Glover v. United States

164 U.S. 294 (1896)

GLOVER
v.
UNITED STATES.

No. 140.

Supreme Court of United States.

Argued November 3, 1896. Decided November 30, 1896. APPEAL FROM THE COURT OF CLAIMS.

Mr. James Lowndes for appellants.

Mr. W.S. Monteith for interested parties.

Mr. Assistant Attorney Gorman and Mr. Assistant Attorney General Dodge for appellees submitted on their brief.

*295 MR. JUSTICE WHITE delivered the opinion of the court.

In 1861 Benjamin R. Bythewood was the owner of a lot in the town of Beaufort and a plantation in the county of the same name, both situated in Saint Helena Parish, State of South Carolina. On the occupation of Port Royal by the national troops in November, 1861, Bythewood left Saint Helena Island, as did all the white population of that island. Thereafter the property of Bythewood was assessed for taxes by the United States under the direct tax act of 1861, (12 Stat. 294,) and was sold in enforcement thereof. A portion of the plantation was subsequently redeemed.

Congress provided, by the act of March 2, 1891, c. 496, 26 Stat. 822, for refunding the direct tax collected under the act of 1861, and also for payment, under certain conditions, of a stipulated amount to the owners of property in Saint Helena Parish, which had been sold to collect such direct tax. This controversy arises from a claim made, under said act, by the representatives of Mrs. Verdier, that as their ancestor was a creditor secured by mortgage on the property of Bythewood at the date when it was sold under the act of 1861, they are therefore entitled to be paid the sum stipulated in the act of Congress, because as the representatives of such mortgage creditor they were the legal owners of the property within the meaning of the refunding law of 1891. The full text of the act of 1891, upon which the issue depends, is set out in the margin of the opinion in McKee v. United States, ante, 287.

By the fourth section of the act it is made "the duty of the Secretary of the Treasury to pay to such persons as shall in each case apply therefor and furnish evidence that such applicant was at the time of the sales hereinafter mentioned the legal owner or the heirs at law or devisee of the legal owner of such lands as were sold in the parish of Saint Helena and Saint Luke's in the State of South Carolina under the said acts of Congress, the value of said land in the manner following, to wit... ."

The question which therefore arises is this: is one who was a mortgage creditor at the time of the sale of the property, to *296 enforce the direct tax, the legal owner contemplated by Congress when it enacted the law of 1891?

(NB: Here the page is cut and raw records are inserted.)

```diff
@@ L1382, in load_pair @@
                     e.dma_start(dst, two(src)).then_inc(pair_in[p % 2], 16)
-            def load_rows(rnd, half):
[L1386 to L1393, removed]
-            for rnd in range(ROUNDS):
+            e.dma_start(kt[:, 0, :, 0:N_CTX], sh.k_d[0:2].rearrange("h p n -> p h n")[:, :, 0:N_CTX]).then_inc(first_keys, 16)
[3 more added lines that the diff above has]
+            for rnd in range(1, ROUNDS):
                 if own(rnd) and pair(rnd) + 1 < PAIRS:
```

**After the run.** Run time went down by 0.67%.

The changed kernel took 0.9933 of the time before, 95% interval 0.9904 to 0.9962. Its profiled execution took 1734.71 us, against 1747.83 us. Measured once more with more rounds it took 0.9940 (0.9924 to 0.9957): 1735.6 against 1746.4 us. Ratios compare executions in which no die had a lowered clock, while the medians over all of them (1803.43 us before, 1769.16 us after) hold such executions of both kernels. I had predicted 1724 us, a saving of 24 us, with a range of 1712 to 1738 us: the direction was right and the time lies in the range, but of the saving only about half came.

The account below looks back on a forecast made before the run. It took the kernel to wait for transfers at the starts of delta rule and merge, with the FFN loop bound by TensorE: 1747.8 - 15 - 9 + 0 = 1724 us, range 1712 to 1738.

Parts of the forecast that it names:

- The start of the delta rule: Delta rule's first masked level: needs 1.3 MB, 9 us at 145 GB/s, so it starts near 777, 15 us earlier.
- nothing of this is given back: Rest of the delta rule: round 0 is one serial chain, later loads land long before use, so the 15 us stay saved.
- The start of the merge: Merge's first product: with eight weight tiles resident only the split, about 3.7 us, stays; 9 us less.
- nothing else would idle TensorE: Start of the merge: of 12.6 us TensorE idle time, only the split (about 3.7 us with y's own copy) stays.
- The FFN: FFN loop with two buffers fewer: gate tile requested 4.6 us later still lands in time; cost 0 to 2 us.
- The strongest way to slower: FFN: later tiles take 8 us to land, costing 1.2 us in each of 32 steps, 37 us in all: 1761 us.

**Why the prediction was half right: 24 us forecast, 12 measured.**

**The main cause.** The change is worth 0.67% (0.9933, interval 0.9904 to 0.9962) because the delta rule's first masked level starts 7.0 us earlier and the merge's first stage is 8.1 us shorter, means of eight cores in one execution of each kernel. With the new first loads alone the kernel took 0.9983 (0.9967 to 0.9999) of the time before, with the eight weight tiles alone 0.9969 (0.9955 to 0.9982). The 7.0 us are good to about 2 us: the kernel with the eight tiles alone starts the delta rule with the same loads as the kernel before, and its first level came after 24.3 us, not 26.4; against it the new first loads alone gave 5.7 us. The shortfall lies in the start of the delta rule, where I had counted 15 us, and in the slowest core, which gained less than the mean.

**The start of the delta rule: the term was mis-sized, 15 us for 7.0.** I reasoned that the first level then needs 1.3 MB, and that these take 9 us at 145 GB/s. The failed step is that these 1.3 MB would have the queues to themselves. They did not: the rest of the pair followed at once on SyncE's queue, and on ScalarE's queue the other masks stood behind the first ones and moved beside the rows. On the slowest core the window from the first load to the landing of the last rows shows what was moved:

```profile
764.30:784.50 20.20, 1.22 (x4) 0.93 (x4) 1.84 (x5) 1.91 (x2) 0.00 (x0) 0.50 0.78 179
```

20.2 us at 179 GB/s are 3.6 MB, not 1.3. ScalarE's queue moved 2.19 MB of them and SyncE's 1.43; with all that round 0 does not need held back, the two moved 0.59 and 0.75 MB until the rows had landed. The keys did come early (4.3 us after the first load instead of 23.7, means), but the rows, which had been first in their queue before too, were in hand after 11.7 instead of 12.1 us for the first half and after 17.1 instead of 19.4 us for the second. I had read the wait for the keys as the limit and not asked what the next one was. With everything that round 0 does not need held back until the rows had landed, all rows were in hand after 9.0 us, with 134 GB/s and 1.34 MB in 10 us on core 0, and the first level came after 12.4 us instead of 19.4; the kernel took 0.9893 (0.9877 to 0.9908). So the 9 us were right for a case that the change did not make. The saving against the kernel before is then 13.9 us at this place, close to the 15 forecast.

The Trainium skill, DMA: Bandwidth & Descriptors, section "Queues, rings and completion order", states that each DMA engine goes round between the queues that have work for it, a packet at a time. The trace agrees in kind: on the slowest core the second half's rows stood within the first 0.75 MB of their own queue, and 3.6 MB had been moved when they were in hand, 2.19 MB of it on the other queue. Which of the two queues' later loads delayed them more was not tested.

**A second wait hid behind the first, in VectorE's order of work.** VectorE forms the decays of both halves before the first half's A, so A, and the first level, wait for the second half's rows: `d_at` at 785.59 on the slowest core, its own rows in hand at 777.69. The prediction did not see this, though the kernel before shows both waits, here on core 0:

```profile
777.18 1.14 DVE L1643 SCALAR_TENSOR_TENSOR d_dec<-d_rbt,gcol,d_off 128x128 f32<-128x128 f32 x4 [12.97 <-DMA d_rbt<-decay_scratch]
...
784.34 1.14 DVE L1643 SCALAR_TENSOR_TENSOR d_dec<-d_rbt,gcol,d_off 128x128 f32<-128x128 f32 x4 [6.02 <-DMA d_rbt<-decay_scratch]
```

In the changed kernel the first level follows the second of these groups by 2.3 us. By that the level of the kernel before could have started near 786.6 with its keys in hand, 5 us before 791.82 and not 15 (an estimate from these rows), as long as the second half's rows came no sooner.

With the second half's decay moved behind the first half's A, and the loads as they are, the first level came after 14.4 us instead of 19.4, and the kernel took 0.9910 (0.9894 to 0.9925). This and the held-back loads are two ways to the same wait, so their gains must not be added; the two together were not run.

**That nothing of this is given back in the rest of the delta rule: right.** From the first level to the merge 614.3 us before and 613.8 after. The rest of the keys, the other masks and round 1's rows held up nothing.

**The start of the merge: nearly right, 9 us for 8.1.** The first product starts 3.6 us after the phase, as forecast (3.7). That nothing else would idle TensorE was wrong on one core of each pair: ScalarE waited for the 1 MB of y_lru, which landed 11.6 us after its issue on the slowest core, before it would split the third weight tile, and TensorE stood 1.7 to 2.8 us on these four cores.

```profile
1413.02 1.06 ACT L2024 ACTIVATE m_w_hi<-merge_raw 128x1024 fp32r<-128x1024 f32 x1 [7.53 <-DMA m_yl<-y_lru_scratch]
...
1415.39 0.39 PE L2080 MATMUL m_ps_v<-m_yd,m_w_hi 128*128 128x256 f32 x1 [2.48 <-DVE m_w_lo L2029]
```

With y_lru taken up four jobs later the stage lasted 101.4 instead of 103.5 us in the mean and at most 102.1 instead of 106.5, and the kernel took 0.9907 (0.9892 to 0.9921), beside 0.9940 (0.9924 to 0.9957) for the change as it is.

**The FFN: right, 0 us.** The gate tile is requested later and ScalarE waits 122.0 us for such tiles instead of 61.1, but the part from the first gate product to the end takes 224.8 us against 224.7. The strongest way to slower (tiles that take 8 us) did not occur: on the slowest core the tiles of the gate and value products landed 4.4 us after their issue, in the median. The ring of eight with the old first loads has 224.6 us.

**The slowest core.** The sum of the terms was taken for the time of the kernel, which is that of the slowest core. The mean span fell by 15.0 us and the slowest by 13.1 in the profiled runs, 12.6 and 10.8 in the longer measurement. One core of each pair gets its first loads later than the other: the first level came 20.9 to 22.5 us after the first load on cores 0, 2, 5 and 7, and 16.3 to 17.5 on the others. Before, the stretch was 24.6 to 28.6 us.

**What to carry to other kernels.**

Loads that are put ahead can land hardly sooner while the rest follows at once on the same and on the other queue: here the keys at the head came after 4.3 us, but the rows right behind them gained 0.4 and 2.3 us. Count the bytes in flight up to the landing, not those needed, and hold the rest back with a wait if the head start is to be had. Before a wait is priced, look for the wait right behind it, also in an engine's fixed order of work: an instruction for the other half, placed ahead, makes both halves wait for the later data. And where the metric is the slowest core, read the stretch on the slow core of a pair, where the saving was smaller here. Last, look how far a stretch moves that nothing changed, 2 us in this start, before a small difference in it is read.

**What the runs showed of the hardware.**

Construing the words "legal owner" in a strictly literal and purely technical sense, it is clear that under the law of South Carolina a mortgage creditor was not such legal owner. Without considering whether a mortgage creditor under the common law might be technically held to be the legal owner within the meaning of the act of 1891, it is plain that the statute law of South Carolina made the position of a mortgagee merely that of a creditor with security. The law from which this resulted was passed in 1791, 5 Stat. S.C. 169, and therein it was provided:

"No mortgagee shall be entitled to maintain any possessory action for the real estate mortgaged, even after the time alloted for the payment of the money secured by the mortgage is elapsed; but the mortgagor shall be still deemed the owner of the land and the mortgagee as owner of the money lent, or due, and shall be entitled to recover satisfaction for the same out of the land ... Provided always, that nothing herein contained shall extend to any suit or action now pending, or when the mortgagor shall be out of possession, ..."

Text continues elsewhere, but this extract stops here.